In the meantime being blessed w/ friends and family who repeat themselves a million times, watch tv shows and movies w/ captions on, running buddies who always run on my left side so when they are talking and breathing hard I can hear them, tilting the rear view mirror down when I am in the backseat so I can read their lips and not be left out, and so much more!!!

Fast Forward to September 13, 2010...I get a text from my running buddy Erik, and I quote, "what is ur deafness called?" I laughed so hard I had tears running down my face. Turns out he is talking to Dr. Bill Austin, who is at the Extreme Home Makeover site, which happens to be the Oregon School for the Deaf - here in Salem! Erik says, "get over here, they will give you a hearing test"...in my mind I am thinking...Erik, I already know I am deaf! And Jeff and I are supposed to have a date night, and I don't want to go get tested again, we don't have money for another one, blah, blah, blah. Jeff says, lets just go...so we do...pack up the kids and head out. They give me a test...yup...still deaf!

Scott (test/ear mold guy) starts asking me questions about my hearing loss...what is hard? What do you wish you could hear? What is the hardest thing for you about your hearing loss? This is when tears start...I realize how much I truly miss out on...I have just always adapted...but in truth...I miss a lot of what my kids say. I miss out on one of my husbands gifts and passions in music. I miss out on getting sweet little whispers in my ears from my kiddos...b/c I can't hear them...so they don't do it!
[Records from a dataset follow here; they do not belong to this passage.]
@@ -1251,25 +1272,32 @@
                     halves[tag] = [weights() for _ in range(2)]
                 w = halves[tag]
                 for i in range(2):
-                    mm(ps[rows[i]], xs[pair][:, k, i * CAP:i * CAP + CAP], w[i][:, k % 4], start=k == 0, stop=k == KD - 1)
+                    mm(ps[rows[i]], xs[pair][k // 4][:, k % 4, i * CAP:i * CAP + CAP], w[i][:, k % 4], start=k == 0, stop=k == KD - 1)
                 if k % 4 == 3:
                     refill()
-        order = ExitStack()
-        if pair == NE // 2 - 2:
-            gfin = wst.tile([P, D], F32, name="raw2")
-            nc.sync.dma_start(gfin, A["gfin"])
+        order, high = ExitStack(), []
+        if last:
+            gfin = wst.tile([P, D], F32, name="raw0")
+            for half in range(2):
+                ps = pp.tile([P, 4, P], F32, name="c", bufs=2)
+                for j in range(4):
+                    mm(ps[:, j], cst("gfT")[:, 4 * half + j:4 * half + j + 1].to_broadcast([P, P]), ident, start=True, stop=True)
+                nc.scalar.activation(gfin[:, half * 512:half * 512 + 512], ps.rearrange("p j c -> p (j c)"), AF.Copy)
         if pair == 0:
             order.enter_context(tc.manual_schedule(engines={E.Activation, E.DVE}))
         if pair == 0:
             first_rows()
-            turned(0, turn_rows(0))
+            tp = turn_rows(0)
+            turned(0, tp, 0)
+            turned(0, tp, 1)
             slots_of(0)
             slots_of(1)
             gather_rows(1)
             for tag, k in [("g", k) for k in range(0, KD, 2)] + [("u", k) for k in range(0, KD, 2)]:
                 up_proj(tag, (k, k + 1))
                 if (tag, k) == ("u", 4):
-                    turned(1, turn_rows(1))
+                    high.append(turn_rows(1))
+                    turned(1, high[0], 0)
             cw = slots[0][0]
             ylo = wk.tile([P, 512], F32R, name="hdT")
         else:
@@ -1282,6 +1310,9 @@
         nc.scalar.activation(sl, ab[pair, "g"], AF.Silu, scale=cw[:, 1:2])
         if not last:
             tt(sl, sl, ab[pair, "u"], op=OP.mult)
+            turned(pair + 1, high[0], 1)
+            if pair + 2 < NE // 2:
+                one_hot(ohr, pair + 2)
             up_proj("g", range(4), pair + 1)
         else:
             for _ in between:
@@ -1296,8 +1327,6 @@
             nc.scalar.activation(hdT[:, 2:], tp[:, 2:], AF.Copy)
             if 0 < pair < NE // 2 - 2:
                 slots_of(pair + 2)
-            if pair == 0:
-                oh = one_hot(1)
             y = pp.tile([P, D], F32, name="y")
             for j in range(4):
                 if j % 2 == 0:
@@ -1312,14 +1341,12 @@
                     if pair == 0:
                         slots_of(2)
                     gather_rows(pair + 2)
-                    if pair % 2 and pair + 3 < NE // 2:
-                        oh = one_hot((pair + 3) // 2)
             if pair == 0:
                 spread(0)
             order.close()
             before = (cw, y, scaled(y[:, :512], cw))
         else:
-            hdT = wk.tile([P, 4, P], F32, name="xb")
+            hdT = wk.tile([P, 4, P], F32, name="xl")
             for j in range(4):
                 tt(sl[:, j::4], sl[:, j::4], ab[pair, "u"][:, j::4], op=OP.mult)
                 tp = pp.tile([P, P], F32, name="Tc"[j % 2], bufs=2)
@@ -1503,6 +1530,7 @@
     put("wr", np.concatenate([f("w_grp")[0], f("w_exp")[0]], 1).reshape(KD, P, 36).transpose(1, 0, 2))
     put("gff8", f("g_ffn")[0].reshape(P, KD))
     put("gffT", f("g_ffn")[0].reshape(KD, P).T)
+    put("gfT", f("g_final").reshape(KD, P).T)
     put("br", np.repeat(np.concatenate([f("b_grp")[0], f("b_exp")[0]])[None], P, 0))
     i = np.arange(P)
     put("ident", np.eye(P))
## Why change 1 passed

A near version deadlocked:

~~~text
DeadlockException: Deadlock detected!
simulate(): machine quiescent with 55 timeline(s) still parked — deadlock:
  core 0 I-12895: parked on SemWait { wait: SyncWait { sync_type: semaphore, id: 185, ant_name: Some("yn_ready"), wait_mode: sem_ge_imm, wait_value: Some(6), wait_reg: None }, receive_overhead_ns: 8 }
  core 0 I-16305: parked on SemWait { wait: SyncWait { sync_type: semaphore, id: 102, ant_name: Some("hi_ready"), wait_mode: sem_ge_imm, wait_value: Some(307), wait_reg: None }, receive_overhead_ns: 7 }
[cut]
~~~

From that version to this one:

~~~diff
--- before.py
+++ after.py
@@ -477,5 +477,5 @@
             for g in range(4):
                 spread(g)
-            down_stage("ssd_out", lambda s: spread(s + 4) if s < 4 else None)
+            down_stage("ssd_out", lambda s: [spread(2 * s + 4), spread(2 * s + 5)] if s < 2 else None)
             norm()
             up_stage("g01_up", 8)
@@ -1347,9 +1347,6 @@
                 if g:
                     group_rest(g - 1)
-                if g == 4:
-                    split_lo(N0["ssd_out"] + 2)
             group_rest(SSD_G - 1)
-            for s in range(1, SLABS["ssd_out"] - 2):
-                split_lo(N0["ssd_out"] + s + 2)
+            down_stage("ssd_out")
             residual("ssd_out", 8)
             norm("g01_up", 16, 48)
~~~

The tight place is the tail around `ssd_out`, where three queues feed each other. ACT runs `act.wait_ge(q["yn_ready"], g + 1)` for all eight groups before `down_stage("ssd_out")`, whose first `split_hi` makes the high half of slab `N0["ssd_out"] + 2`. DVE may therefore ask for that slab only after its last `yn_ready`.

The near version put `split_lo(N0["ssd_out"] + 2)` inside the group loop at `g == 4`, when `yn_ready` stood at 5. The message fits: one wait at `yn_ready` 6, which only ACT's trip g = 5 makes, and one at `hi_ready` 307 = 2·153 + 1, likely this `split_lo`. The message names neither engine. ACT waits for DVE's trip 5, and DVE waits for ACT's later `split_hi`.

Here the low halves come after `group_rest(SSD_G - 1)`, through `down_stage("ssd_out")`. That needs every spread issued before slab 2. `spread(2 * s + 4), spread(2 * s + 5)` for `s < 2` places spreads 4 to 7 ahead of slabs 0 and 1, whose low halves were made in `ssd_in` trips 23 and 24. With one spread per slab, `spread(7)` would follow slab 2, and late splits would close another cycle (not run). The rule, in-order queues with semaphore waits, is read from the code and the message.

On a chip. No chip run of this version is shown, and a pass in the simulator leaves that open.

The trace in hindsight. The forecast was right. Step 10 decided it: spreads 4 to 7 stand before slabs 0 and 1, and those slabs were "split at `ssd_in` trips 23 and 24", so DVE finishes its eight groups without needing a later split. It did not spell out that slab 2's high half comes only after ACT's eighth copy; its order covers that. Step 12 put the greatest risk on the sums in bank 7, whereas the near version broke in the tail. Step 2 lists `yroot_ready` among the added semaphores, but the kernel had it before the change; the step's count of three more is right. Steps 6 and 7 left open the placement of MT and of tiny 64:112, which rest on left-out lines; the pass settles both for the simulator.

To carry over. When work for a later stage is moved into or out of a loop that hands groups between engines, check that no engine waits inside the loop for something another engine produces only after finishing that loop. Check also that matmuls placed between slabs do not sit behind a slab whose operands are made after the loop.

I miss the cute things they say and sing in the back of the car b/c I can't always tilt the rear view mirror to see their lips.

What I don't realize...until they are making molds for BOTH of my ears (I have only had 1 in my right ear before) is that...they are making molds for in ear hearing aids...this means they think I am getting TWO hearing aids!?! I stopped Scott and let him know, we don't have the money for this, and I have never had 2 before, only 1...he looks at me confused and says, "how did you hear about this?" I fill him in on Erik and the free test. Scott looks at me w/ tears in his eyes and says, "this is a $3,000.00 hearing test Kara. You are getting not 1 but 2 FREE hearing aids today." This is when the ugly cry starts...I can't believe it...and these are not just hearing aids...these are the Best of the Best! (I know...I sound like an old lady...off to a nursing home!) Jeff comes over, I explain, we both burst into tears...Scott is tearing up w/ us...and says to Jeff, "date night will never be the same, you can go to the movies now!"

Wow...I am in awe of how God chose to heal me! I have been praying for my ears to be made new for as long as I can remember! I want to hear what my husband plays...completely! I want to hear my kids...even when I am not looking at their faces! I am sure all my family and friends want me to stop asking, "what did you say again?" Thank you for always repeating yourselves! Thank you Erik for being that friend...like the friends in Mark 2:4! Thank you Dr. Bill Austin for your generosity! Thank you Jeff for pushing me to go for the "free hearing test" when I just wanted a date night w/ you...life will never be the same husband! Thank you Extreme Home Makeover for coming to Salem! Thank You God...for hearing me...healing me...loving me...and saving me!!!